Коль хочешь быть почтен за свой высокий род,
Яви отечеству того достойный плод!
Но, зрящу мне в тебе перед собой урода,
Прилично ли сказать: высокого ты рода?
Ты честью хвалишься, котора не твоя.
Будь пращур мой Катон, но то Катон — не я.
На что о прадедах так много ты хлопочешь
И спесью дуешься? Будь правнук, чей ты хочешь,
Родитель твой был Пирр, и Ахиллес твой дед,
Но если их кровей в тебе и знака нет,
Какого ты осла почтить себя заставишь?
Твердя о них, себя ты пуще обесславишь.
Такой ли, скажут, плод являет нам та кровь!
Посеян ананас, родилася морковь.
Не победителя клячонка возит — воду,
Хоть Буцефалова была б она приплоду.
Но чем уверить нас о прабабках своих,
Что не было утех сторонних и у них?
Ручаешься ли ты за верность их к супругам,
Что не был ни к одной кто сбоку взят к услугам,
Что всякая из них Лукреция была
И каждая поднесь все Пирров род вела?
Прерви свой, муза, глас, престань пустое мыслить!
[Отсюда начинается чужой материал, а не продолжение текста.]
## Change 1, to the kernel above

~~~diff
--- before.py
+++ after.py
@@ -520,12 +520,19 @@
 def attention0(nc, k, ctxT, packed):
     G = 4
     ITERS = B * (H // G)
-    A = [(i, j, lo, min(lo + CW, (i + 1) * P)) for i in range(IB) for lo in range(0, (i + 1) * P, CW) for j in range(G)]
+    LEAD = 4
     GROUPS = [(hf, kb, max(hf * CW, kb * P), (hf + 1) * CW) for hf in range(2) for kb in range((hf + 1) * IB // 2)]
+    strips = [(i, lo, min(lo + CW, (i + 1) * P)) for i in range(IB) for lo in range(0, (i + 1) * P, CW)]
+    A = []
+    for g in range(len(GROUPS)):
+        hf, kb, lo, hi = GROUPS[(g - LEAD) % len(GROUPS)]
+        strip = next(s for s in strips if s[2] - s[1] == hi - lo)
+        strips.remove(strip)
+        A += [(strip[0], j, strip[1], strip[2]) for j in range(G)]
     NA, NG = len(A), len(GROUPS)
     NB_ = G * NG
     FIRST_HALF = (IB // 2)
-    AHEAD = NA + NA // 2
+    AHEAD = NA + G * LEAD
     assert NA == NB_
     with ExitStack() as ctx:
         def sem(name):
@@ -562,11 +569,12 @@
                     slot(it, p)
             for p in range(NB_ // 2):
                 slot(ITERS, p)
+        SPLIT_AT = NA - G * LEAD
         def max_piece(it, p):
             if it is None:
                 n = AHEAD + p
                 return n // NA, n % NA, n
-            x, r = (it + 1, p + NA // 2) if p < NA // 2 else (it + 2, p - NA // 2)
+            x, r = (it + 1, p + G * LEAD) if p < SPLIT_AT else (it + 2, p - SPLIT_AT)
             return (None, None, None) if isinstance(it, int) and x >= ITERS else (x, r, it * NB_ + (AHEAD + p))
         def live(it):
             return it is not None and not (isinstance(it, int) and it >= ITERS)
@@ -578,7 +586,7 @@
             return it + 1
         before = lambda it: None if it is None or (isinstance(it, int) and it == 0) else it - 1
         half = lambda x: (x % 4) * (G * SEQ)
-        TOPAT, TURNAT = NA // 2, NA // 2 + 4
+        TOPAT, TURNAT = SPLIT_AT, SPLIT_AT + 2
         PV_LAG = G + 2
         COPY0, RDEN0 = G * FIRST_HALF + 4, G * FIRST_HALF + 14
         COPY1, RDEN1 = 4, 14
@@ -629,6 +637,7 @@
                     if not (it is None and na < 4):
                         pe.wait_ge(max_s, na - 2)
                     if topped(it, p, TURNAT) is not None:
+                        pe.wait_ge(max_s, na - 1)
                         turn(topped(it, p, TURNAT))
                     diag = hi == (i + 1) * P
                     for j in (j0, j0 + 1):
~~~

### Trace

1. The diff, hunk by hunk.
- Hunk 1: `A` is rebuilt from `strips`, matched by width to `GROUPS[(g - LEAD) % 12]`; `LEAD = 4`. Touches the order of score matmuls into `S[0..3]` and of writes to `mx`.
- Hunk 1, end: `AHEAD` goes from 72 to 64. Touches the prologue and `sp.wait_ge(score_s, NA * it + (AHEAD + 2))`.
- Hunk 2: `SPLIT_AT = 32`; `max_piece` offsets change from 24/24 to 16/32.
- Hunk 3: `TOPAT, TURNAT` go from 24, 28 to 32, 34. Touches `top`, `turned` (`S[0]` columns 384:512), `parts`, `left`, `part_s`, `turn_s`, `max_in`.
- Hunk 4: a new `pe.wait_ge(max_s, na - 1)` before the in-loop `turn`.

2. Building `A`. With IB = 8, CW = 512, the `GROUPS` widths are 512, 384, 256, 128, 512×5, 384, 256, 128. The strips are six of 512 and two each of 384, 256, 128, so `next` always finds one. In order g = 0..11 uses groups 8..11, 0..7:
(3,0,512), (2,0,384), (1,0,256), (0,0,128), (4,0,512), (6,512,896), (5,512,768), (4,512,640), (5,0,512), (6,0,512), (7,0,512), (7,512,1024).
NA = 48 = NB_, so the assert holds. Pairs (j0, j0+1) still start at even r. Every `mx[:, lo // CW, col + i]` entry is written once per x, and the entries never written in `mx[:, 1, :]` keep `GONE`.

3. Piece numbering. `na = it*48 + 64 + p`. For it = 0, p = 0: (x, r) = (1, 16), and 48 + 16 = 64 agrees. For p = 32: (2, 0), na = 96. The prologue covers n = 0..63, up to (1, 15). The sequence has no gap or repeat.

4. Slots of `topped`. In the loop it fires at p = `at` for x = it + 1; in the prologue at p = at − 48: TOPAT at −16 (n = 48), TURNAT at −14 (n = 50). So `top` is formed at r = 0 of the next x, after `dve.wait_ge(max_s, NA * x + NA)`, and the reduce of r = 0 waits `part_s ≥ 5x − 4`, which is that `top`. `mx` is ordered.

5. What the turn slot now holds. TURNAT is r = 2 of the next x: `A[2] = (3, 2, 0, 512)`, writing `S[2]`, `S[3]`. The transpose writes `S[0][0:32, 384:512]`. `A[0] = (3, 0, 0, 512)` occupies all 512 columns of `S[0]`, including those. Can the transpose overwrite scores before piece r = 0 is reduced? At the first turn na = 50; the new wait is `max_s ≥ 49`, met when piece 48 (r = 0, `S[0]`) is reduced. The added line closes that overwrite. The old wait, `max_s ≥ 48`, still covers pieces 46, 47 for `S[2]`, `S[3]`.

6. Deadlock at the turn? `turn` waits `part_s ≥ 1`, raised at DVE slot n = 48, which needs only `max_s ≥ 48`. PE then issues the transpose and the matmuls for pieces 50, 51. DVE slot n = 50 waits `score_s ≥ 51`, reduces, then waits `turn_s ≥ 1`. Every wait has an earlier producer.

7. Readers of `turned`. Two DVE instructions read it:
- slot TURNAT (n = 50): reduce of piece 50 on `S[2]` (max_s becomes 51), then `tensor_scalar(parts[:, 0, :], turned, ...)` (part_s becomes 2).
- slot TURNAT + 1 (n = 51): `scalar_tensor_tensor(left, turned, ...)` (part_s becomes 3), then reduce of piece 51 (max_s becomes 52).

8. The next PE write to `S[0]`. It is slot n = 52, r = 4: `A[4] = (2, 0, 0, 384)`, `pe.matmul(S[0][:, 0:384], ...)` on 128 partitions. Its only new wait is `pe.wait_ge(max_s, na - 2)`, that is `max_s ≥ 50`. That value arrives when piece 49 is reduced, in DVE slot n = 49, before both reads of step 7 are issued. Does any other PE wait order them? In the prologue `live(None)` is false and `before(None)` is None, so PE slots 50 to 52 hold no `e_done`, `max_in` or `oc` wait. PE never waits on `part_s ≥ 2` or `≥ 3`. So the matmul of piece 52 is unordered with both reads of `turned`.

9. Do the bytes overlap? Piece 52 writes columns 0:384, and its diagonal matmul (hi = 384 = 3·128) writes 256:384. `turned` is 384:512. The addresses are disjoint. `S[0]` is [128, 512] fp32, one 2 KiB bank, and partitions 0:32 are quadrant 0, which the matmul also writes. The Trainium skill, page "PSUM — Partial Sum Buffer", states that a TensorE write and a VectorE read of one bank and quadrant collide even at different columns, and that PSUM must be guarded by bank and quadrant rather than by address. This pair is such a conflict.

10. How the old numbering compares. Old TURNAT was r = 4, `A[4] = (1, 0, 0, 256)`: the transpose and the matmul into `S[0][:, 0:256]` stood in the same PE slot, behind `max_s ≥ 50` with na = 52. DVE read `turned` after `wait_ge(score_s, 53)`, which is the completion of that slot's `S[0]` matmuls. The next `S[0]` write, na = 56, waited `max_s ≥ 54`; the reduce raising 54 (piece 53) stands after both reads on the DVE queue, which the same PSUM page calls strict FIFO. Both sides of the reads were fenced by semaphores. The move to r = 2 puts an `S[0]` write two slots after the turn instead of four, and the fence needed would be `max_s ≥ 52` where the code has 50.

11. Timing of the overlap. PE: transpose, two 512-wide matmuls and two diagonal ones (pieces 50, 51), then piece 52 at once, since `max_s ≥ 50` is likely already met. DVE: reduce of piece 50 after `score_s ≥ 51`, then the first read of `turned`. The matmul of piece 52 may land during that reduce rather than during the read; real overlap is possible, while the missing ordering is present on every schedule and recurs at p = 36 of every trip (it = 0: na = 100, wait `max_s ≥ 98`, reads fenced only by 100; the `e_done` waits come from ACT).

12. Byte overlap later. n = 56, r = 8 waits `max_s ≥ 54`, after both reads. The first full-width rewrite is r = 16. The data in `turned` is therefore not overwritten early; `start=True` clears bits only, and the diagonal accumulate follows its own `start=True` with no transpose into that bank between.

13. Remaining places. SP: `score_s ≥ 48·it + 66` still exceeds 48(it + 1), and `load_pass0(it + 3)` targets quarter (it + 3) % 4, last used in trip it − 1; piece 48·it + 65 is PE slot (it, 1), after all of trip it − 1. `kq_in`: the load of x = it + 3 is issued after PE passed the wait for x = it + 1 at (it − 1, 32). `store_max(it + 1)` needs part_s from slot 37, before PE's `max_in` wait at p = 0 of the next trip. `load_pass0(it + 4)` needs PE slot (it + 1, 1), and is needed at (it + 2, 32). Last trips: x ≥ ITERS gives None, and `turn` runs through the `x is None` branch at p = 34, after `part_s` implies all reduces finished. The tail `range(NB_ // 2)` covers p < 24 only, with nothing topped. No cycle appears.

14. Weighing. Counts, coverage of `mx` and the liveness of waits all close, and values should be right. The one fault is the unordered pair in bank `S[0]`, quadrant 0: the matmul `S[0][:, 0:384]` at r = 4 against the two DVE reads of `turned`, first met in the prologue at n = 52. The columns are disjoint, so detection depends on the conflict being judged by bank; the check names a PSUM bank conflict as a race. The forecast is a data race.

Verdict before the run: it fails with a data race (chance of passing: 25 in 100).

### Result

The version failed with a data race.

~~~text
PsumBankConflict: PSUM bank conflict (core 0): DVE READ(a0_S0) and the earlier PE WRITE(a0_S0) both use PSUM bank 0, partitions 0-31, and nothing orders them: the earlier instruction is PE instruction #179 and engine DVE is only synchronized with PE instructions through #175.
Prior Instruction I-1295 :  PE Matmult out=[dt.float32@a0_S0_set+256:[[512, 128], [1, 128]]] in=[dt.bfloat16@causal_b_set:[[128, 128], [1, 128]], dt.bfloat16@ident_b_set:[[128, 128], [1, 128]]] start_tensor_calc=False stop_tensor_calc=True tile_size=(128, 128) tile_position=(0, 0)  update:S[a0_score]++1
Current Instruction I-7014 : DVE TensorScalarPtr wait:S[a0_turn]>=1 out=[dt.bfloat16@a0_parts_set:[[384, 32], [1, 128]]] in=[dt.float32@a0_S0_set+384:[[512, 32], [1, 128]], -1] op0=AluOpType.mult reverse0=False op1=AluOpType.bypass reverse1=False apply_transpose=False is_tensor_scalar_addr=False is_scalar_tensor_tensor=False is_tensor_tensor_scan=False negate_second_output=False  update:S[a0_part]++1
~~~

Удобнее песок на дне морском исчислить,
Как наши дурости подробно перечесть…
Да и на что, когда дается вракам честь?

Александр Петрович Сумароков

Кто в самой глубине безумства пребывает

Кто в самой глубине безумства пребывает,
И тот себя между разумными считает:
Не видим никогда мы слабостей своих,
Все мнится хорошо, что зрим в себе самих.
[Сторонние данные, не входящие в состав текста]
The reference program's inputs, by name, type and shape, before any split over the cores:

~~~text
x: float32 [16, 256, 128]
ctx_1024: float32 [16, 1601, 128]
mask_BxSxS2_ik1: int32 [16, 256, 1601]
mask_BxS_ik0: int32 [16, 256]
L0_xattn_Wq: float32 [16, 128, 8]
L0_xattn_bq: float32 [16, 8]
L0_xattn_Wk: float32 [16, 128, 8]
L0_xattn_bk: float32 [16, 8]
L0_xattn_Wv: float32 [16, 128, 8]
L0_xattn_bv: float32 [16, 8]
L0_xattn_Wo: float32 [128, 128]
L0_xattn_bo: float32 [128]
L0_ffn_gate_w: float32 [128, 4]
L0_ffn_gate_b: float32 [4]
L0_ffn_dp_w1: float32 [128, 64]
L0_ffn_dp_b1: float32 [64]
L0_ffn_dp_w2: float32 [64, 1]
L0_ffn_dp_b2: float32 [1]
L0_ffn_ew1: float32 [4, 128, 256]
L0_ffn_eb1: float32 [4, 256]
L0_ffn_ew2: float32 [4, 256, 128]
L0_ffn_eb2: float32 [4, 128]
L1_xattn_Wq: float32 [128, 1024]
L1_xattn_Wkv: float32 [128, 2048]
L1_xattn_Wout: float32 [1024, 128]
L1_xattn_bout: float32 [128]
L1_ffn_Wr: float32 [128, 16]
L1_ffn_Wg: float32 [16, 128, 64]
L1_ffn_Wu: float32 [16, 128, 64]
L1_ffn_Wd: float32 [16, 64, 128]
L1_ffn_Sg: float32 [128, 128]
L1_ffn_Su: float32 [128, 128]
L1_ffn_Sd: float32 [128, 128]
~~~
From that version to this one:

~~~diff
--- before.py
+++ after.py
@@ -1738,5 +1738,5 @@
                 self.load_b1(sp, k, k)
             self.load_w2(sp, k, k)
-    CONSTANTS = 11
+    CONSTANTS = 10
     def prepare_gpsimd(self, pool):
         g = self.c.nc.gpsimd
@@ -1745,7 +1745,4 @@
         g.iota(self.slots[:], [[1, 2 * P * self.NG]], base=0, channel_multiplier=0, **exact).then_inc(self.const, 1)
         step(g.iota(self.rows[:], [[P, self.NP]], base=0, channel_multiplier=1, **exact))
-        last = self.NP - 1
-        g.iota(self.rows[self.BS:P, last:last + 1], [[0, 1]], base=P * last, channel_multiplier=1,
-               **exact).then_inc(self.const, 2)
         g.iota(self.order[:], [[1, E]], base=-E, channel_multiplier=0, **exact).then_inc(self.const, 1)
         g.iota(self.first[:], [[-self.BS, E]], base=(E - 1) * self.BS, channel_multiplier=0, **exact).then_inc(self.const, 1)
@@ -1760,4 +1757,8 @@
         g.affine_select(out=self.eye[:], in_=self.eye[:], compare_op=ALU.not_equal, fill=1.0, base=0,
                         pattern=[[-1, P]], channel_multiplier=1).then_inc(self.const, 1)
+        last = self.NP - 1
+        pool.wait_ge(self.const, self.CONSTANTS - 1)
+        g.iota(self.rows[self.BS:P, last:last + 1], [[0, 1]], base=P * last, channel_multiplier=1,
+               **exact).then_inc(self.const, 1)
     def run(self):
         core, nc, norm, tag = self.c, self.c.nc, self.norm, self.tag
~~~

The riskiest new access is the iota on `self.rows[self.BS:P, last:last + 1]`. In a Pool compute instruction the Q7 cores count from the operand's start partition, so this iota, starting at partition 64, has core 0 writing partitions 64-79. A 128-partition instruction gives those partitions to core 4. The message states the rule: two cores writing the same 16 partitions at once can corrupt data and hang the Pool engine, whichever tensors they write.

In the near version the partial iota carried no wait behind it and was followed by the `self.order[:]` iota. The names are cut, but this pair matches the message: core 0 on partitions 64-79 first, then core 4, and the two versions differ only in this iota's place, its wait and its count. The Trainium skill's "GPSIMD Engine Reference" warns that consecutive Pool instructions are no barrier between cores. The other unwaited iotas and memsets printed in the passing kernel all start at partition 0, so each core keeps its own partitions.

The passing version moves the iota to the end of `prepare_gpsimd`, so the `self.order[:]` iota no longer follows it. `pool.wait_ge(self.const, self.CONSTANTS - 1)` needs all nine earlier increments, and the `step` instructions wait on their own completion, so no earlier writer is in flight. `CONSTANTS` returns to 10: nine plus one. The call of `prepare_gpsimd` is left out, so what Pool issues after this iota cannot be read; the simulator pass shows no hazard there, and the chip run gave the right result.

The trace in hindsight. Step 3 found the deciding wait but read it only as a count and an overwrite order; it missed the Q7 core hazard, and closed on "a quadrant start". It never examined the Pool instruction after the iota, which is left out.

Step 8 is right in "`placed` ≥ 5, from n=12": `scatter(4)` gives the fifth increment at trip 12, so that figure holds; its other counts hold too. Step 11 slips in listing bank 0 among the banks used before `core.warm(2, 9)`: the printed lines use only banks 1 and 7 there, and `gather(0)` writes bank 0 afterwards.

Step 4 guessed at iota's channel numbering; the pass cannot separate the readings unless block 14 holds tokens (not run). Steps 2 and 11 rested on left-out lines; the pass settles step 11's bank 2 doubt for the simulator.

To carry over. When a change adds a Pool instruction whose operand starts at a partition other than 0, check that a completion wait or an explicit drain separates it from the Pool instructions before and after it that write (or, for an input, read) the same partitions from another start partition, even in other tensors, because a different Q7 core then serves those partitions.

Пороки, кои в нас, вменяем в добродетель,
Хотя тому один наш страстный ум свидетель;
Лишь он доводит то, что то, конечно, так:
И добродетелен и мудр на свете всяк.
Пороки отошли, невежество сокрылось,
Иль будет так, когда еще не учинилось.
Буян закается бороться и скакать,
А петиметер вздор пред дамами болтать,
Не будет пьяница пить кроме только квасу,
Подьячий за письмо просить себе запасу,
Дьячкам, пономарям умерших будет жаль,
Скупой, ущедрившись, состроит госпиталь.
Когда ж надеяться премене быть толикой?
Когда на Яузу сойдет Иван Великий
И на Неглинной мы увидим корабли,
Волк станет жить в воде, белуга на земли,
И будет омывать Нева Кремлевы стены.
Но скоро ль таковой дождемся мы премены?
Всяк хочет щеголять достоинством своим
И думает, что все, что хорошо, то с ним.
Не мыслит льстец того, что он безмерно гнусен,
И мнит он то, что он как жить с людьми искусен:
Коль нужда в комаре, зовет его слоном,
Когда к боярину придет с поклоном в дом,
Сертит пред мухою боярской без препоны
И от жены своей ей делает поклоны.
Скупой с усмешкою надежно говорит:
«Желудку что ни дай, он все равно варит».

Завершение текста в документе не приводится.